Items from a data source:
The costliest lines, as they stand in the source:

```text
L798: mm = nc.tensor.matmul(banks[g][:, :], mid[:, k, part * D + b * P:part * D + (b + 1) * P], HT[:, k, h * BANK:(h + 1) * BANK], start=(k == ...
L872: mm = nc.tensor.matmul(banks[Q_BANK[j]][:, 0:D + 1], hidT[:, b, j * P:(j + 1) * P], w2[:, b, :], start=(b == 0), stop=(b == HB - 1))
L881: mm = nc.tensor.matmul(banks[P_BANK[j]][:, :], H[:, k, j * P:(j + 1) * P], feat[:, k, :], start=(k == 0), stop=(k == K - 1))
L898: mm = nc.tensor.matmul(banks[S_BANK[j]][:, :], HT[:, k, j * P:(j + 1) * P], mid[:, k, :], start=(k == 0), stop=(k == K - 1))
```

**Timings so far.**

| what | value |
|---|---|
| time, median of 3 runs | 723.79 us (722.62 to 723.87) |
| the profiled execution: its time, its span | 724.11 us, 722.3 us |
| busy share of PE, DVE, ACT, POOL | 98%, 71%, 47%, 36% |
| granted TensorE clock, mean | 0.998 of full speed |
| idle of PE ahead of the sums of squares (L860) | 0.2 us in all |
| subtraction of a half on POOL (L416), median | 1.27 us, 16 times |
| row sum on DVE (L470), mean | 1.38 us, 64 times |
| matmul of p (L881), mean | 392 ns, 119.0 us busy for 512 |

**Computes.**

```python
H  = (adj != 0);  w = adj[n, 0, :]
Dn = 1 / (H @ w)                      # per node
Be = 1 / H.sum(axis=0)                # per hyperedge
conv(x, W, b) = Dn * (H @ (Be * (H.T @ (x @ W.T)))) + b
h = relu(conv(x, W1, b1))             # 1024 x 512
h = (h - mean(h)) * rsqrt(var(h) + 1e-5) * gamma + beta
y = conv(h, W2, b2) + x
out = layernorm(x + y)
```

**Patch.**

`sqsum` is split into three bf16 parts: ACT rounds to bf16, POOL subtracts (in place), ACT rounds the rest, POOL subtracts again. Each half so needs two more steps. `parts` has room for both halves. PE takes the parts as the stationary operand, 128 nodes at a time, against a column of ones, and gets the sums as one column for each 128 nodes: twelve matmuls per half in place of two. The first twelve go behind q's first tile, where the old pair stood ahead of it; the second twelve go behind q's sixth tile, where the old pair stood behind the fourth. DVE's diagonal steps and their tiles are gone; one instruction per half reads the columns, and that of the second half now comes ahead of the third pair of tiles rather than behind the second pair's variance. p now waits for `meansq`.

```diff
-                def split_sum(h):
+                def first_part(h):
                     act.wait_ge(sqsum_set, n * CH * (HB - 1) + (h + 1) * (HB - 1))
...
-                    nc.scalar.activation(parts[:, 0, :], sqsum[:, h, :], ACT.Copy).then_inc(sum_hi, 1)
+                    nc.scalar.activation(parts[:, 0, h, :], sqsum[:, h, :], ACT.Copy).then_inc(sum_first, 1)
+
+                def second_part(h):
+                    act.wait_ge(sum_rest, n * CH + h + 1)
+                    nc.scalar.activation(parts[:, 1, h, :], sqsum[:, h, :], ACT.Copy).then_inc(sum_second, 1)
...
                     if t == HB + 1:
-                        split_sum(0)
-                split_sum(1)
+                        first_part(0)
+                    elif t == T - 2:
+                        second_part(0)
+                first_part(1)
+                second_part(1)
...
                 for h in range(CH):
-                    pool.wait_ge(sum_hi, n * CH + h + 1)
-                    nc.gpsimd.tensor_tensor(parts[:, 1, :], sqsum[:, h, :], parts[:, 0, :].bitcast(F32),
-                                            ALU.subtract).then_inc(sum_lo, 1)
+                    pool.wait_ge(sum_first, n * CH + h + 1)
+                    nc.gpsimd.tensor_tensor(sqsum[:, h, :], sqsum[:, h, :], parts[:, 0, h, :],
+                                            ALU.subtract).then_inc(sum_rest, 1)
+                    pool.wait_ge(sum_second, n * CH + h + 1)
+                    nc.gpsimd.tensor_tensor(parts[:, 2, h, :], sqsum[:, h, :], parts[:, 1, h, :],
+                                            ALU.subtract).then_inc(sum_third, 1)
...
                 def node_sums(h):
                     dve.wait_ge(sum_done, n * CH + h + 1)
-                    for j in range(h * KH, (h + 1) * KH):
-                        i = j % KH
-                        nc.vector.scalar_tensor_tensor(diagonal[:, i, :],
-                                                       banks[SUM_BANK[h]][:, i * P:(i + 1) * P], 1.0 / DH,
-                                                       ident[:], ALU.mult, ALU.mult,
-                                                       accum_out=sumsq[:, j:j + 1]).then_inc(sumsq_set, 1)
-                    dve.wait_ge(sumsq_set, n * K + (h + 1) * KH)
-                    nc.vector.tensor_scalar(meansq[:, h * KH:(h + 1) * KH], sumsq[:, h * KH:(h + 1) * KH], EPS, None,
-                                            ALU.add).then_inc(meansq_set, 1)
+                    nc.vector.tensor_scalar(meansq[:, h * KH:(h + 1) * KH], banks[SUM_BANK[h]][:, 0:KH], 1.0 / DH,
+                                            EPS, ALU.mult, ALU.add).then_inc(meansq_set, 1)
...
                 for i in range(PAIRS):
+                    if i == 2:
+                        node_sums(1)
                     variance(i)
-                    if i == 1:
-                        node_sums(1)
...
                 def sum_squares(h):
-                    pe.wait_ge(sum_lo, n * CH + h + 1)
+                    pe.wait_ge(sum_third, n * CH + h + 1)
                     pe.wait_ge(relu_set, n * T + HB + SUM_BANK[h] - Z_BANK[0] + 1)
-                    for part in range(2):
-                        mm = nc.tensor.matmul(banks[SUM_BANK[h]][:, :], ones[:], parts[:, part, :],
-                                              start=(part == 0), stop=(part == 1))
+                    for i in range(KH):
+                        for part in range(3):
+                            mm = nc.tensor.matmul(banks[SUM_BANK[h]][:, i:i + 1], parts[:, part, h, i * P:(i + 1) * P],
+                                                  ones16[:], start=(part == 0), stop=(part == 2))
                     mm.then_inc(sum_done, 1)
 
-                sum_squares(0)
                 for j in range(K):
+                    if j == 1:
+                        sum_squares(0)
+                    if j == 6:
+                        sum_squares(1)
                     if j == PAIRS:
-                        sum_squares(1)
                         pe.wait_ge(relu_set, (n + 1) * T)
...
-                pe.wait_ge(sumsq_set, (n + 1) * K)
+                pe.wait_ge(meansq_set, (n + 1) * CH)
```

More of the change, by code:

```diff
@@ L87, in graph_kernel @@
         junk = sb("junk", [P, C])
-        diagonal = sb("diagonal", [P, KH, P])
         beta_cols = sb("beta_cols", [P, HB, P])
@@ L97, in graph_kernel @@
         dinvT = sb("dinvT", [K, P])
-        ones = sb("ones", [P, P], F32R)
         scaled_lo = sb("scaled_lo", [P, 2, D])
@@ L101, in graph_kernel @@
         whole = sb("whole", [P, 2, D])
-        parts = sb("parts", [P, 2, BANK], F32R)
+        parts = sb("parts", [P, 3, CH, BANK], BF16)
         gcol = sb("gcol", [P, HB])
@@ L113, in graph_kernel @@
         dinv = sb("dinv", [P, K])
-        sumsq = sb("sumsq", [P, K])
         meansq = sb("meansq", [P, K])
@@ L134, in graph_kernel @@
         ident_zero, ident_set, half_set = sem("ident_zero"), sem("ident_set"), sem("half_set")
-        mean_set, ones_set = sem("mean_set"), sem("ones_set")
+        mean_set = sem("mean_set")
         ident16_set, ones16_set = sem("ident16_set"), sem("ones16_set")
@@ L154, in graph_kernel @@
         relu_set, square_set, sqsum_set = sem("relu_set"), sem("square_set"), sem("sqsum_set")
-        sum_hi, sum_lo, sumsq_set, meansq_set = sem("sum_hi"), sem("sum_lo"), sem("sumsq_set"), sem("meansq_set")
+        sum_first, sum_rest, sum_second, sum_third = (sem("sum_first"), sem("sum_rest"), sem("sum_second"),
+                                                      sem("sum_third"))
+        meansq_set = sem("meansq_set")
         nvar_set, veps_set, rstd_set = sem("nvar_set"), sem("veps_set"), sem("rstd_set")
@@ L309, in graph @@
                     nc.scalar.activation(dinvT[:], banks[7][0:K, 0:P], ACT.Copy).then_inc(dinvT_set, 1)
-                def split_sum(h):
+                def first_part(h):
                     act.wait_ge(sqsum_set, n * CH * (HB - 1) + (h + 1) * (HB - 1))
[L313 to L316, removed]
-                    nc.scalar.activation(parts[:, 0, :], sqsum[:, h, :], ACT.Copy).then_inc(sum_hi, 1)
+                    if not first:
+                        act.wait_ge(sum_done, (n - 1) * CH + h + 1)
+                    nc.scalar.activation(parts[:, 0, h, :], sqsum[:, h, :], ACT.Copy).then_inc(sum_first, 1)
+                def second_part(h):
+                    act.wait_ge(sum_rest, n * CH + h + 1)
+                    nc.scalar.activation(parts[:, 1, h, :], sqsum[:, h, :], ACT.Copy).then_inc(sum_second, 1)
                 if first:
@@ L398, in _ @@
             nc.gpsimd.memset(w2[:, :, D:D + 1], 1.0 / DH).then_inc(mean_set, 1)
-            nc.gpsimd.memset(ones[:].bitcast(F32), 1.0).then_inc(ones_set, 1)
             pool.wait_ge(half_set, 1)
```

→ WHAT TO DO:
Show the lines of the data that hold the word "busy".

→ RESULT OF THIS TASK:
| busy share of PE, DVE, ACT, POOL | 98%, 71%, 47%, 36% |
| matmul of p (L881), mean | 392 ns, 119.0 us busy for 512 |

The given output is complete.